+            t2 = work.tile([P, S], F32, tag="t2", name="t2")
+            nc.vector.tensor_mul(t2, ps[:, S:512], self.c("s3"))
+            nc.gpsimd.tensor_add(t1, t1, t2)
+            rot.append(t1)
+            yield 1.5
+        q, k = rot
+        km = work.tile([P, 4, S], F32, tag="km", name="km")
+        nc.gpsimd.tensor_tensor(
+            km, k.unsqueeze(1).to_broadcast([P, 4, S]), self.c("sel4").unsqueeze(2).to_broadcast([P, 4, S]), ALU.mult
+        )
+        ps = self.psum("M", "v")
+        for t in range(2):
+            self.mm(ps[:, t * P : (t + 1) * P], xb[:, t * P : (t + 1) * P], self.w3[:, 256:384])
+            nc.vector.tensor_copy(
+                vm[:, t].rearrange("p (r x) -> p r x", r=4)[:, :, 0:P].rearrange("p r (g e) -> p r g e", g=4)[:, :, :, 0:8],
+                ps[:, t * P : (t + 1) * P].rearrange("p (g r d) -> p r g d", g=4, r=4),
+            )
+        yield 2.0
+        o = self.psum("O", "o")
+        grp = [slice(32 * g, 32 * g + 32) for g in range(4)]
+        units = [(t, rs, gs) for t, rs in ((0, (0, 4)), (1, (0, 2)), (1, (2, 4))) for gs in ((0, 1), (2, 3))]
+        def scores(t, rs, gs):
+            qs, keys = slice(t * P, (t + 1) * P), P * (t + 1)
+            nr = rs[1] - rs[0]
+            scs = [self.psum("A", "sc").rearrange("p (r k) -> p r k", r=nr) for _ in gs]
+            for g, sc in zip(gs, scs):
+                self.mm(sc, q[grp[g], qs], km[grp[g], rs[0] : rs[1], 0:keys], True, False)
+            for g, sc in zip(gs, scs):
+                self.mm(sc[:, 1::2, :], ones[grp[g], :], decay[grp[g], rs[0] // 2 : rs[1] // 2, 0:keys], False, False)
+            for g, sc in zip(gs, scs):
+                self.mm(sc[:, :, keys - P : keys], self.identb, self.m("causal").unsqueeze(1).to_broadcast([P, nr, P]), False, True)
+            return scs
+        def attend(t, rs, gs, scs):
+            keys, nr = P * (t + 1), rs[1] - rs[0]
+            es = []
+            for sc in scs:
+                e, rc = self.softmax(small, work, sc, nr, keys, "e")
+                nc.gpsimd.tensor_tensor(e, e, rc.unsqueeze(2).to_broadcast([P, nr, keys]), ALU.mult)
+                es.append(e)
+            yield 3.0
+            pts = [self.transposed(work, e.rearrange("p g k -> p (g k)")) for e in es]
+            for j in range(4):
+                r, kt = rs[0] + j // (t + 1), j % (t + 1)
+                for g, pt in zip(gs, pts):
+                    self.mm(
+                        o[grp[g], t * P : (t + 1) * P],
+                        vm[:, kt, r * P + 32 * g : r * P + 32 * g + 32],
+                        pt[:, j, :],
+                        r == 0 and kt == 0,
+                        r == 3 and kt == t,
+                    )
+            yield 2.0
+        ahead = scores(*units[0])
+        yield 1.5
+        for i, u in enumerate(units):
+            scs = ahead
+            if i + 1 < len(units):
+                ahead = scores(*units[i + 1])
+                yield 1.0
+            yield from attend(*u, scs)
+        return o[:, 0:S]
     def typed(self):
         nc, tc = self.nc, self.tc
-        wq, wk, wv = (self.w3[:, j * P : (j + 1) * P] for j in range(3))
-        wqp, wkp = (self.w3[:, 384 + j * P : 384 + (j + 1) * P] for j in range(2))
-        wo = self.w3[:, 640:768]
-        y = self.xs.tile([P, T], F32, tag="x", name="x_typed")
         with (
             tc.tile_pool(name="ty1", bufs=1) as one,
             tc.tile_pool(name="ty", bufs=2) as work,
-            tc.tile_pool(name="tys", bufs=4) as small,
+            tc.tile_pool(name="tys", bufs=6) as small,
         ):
========
:: Directions for this task ::
Across the whole listing above, find every line with the string "False" and copy it.

:: Solution to the problem ::
+                self.mm(sc, q[grp[g], qs], km[grp[g], rs[0] : rs[1], 0:keys], True, False)
+                self.mm(sc[:, 1::2, :], ones[grp[g], :], decay[grp[g], rs[0] // 2 : rs[1] // 2, 0:keys], False, False)
+                self.mm(sc[:, :, keys - P : keys], self.identb, self.m("causal").unsqueeze(1).to_broadcast([P, nr, P]), False, True)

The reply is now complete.